Sans rentrer dans le détail, il suffit juste de considérer la seule logique mathématique de l’activité de bon nombre de conseillers:
- Le conseiller service client reçoit entre 50 et 150 appels par jours !
- Le client a un seul problème lié à son produit dans la journée !
Il y a clairement un écart radical de perception, entre un conseiller habitué à écouter les problèmes, souvent redondants, des clients, et à l’inverse un client se focalisant, et c’est bien normal, sur son seul problème !
Alors, que conseillons-nous quand nous accompagnons des équipes de téléconseillers au service de la relation client ?

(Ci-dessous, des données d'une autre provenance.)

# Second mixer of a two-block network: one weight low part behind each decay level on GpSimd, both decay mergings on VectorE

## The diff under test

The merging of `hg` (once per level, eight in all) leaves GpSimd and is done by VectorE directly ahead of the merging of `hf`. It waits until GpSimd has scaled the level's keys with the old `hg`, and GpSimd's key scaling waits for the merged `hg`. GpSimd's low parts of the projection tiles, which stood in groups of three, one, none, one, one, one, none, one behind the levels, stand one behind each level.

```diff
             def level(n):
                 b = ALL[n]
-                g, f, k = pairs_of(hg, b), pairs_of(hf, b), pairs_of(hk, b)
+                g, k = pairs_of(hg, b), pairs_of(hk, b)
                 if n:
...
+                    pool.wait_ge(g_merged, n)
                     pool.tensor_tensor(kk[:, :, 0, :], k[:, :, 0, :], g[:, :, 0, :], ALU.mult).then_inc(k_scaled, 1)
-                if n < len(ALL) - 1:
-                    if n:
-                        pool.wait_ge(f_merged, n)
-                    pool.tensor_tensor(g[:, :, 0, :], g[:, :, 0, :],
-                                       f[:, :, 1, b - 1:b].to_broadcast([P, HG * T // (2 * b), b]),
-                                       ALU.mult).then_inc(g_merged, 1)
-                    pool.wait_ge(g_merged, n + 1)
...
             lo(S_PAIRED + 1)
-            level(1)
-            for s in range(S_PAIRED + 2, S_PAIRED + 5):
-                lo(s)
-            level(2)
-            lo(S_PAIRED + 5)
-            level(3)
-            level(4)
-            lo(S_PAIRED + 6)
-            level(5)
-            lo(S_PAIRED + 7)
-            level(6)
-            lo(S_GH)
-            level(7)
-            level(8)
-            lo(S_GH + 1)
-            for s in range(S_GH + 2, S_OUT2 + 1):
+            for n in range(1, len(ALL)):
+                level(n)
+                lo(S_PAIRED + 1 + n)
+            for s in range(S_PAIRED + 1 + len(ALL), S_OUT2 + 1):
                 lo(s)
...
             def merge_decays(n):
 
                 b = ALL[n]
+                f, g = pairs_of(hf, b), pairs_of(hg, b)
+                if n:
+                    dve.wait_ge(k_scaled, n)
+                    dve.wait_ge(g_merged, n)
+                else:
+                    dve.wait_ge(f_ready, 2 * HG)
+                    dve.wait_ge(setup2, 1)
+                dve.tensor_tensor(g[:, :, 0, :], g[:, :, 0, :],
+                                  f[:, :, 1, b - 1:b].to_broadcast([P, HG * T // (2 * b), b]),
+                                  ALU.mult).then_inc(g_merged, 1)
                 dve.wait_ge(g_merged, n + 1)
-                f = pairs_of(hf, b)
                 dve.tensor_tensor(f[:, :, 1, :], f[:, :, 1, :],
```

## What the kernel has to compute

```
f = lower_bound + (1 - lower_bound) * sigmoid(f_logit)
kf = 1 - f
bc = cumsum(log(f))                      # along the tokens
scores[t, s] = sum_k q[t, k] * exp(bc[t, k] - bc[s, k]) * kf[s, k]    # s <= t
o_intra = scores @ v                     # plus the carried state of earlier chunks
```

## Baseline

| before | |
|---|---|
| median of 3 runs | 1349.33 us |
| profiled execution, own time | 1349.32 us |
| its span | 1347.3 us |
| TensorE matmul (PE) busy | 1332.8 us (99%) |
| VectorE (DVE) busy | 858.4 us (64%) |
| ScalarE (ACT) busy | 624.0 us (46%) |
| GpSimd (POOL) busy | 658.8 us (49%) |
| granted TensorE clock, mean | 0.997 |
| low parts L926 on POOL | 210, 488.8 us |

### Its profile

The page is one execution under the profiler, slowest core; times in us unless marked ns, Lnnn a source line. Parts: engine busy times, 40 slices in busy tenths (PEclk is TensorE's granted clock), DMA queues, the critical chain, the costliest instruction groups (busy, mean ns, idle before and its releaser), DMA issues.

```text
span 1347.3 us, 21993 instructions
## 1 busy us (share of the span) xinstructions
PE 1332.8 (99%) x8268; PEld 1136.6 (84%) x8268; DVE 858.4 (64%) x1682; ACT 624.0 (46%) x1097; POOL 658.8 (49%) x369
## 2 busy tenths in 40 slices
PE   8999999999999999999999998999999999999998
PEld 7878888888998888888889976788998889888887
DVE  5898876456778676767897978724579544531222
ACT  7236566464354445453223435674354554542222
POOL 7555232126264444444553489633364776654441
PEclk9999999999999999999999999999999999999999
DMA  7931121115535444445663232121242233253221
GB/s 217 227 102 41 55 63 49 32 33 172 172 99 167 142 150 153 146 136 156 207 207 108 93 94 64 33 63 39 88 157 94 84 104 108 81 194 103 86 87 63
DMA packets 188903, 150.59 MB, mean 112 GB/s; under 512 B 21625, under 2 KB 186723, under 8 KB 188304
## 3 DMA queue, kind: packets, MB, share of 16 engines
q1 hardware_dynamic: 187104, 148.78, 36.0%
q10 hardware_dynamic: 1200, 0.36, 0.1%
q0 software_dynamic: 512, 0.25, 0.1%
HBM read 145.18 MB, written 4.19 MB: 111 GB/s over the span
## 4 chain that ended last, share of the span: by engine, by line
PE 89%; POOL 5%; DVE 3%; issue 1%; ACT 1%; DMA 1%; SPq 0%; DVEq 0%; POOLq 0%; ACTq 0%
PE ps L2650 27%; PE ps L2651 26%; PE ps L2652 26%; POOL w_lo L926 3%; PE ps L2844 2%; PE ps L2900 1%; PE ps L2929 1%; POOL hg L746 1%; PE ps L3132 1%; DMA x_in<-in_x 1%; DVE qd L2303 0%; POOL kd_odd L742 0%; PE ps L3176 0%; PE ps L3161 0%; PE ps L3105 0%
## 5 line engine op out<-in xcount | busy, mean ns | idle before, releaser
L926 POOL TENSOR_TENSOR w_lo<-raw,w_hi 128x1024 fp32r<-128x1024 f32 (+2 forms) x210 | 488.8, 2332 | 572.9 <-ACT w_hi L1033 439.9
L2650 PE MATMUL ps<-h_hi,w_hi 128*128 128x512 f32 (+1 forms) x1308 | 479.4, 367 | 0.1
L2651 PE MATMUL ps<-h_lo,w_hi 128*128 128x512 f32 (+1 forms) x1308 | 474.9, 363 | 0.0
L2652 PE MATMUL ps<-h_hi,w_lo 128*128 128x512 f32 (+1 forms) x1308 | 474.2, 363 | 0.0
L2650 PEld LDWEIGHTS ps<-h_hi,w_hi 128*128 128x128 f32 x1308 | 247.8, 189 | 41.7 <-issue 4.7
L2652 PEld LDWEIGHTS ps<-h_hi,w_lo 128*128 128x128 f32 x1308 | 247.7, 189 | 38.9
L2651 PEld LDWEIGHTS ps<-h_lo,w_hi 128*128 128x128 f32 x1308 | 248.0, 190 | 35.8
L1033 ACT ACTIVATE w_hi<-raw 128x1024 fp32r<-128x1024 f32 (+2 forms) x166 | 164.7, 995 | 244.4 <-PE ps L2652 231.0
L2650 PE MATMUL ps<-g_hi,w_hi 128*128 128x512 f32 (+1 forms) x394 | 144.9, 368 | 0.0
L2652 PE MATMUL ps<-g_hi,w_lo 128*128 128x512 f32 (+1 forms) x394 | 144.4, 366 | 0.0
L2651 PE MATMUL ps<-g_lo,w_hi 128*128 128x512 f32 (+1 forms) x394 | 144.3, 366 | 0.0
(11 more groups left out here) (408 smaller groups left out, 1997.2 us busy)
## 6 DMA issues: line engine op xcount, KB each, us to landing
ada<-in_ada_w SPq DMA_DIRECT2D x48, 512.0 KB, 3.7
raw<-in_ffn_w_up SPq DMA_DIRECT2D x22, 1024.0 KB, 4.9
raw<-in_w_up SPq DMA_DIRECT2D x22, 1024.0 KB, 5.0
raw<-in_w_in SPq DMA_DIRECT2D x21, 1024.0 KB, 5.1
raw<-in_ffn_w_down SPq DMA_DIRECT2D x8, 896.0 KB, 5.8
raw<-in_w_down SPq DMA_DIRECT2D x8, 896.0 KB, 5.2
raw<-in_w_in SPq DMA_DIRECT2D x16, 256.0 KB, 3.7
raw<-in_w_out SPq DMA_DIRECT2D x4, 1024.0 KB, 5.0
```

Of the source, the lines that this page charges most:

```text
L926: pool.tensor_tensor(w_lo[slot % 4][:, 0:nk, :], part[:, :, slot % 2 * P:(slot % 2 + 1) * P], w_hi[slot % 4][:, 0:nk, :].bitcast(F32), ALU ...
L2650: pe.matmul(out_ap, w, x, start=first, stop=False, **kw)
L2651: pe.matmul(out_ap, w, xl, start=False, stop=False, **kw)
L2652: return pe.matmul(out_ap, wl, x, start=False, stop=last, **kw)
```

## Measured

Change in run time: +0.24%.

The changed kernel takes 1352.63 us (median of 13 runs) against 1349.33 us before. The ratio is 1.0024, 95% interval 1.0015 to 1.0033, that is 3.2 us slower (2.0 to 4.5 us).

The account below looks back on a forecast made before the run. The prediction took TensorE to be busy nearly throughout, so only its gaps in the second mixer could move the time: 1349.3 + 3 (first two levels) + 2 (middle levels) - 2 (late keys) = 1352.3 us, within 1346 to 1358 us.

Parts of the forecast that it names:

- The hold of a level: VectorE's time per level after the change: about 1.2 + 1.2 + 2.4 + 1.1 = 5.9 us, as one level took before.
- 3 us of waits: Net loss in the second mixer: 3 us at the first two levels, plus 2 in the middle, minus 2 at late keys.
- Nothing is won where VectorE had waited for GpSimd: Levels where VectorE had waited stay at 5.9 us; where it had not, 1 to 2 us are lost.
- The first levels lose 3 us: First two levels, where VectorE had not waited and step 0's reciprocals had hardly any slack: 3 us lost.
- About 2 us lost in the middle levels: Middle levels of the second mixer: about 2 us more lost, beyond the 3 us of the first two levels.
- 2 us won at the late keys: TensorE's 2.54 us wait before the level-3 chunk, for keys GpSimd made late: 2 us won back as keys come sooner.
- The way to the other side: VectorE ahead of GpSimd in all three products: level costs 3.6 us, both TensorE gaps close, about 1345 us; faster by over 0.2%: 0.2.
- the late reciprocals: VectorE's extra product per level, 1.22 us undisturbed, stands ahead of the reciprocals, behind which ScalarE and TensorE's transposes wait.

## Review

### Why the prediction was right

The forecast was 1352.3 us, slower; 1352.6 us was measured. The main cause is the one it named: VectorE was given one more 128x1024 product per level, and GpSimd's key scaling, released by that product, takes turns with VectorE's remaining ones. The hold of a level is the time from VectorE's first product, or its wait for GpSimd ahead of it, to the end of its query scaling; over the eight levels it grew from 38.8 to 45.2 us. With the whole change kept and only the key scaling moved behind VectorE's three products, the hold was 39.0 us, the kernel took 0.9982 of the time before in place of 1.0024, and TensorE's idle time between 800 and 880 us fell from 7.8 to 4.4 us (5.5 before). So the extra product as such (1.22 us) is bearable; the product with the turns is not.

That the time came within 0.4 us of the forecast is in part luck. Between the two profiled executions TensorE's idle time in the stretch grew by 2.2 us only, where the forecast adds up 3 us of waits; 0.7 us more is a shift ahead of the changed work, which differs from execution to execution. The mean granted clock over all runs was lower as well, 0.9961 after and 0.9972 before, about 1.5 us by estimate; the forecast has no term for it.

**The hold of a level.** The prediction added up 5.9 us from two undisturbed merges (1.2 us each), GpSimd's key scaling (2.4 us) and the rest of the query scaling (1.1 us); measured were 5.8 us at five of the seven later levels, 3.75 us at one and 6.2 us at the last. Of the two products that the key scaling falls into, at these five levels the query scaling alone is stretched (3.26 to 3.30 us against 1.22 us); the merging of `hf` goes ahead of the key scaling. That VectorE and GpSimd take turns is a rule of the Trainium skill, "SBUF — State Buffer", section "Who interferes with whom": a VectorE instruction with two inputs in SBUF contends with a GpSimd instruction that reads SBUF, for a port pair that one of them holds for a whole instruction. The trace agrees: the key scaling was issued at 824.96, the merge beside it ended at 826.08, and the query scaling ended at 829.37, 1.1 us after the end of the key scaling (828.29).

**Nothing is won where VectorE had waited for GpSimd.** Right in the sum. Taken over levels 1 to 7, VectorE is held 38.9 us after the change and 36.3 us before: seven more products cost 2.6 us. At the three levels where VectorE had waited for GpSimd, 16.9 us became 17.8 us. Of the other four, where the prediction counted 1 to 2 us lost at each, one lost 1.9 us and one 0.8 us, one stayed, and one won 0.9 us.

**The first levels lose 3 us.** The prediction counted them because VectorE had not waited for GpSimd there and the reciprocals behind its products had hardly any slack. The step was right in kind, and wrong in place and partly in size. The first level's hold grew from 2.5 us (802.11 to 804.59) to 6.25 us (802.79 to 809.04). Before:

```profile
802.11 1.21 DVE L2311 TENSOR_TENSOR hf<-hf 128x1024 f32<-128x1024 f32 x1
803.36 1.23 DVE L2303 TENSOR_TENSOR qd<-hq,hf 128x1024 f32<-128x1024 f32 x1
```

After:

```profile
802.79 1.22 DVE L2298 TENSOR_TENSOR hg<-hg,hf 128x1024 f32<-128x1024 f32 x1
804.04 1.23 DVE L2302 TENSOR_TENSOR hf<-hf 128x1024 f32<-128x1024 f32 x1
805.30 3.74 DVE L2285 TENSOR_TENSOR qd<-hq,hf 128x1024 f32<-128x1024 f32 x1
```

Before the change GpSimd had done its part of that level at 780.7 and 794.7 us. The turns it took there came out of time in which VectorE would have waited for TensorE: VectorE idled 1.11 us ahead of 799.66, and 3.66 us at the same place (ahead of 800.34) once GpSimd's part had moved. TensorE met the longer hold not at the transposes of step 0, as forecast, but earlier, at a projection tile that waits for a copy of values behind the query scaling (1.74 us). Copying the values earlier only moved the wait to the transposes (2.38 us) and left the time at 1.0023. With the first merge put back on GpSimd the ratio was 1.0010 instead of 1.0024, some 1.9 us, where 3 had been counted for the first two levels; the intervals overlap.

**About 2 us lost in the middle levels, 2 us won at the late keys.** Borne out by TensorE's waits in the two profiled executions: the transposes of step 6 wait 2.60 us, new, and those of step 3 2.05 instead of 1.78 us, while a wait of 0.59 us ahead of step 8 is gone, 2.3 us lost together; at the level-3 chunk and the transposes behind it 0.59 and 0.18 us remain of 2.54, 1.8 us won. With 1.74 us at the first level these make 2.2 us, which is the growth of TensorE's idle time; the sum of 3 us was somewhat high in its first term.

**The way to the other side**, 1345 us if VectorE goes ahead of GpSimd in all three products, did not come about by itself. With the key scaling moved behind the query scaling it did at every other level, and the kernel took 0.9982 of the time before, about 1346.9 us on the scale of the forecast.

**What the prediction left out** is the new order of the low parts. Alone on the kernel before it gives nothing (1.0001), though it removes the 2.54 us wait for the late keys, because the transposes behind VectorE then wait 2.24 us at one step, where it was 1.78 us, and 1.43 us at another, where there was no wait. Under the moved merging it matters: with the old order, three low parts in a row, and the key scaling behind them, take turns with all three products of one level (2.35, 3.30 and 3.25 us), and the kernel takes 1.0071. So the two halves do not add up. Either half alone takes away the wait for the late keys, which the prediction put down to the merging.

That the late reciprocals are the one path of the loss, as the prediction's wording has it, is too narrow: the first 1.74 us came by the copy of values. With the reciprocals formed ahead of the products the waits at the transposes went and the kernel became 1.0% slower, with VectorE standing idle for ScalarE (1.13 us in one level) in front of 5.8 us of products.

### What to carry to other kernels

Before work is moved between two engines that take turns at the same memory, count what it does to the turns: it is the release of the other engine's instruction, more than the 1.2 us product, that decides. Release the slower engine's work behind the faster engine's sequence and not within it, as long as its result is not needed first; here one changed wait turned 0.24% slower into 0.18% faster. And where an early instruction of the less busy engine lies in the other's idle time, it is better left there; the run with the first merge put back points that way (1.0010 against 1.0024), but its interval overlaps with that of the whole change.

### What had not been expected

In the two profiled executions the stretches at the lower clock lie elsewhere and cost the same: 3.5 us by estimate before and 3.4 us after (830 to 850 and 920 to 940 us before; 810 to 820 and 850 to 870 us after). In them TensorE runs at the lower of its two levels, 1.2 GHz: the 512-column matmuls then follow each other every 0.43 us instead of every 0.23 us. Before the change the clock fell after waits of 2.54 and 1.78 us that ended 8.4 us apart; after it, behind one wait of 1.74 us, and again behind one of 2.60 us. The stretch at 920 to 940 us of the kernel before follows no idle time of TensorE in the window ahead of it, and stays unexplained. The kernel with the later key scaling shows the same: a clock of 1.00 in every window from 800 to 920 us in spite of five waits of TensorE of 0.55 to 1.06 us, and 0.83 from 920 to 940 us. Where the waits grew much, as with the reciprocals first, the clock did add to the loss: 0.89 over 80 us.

Communiquer la vision des enjeux stratégiques de la direction de l’entreprise
Fondamental car tous les rapports d’activité prônent le service client…et pour autant, les moyens liés à la relation client sont généralement perçus comme un centre de coût ! Que veut-on vraiment ?
Si la relation client est importante il s’agit alors de le faire savoir, en commençant par les membres du comité de direction. A eux ensuite de montrer de l’intérêt pour le sujet et de le communiquer en toutes occasions. (Newton avait raison : Ce qui vient du haut, tombe plus vite…)
Qualifier et Quantifier :
La relation client peut et doit se mesurer ! Des objectifs liés peuvent et doivent être mis en place. Quand on pilote de près un indicateur, en général il augmente… Le problème est souvent celui du choix des indicateurs à piloter et de leur nombre.
Un bon service de relation clients se doit d’investir dans 3 indicateurs différents globaux maximum à un instant « t ».
Raisonner « Quartiles »
Le quartile ? Un terme qualifiant chacune des quatre parties égales d’un ensemble statistique organisé selon un ordre croissant.
Qu’ils soient 4 (forcément au minimum) ou 2000, faites l’effort de “quartiler” pour mettre en face des plus grosses tensions clients les conseillers les plus performants…Et non pas l’inverse.
Former aussi (surtout?) les managers n+1
Bien sûr, le sujet de la formation des conseillers est important. Il s’agit d’éviter les traditionnelles formations ou on apprend à dire Bonjour ou à sourire , et au contraire proposer des formations vraiment adaptées au niveau des enjeux (et à la considération qu’on a vis-à-vis de ce type de collaborateurs)!
Mais le sujet de la formation des managers est au moins aussi important. Il s’agit bien souvent de lui redonner une énergie positive et communicative hors de son cokptit multi indicateurs…
Pour conclure sur ce sujet rappelons ce qu’attendent les consommateurs des services clients (source Accenture 2007)

Est-ce vraiment différent quand la relation se tend ?
Je n’en suis pas sûr. Encore une fois, il ne s’agit pas simplement de savoir ce qu’il faut faire…Il s’agit de le faire.
Allez, bon business à tous !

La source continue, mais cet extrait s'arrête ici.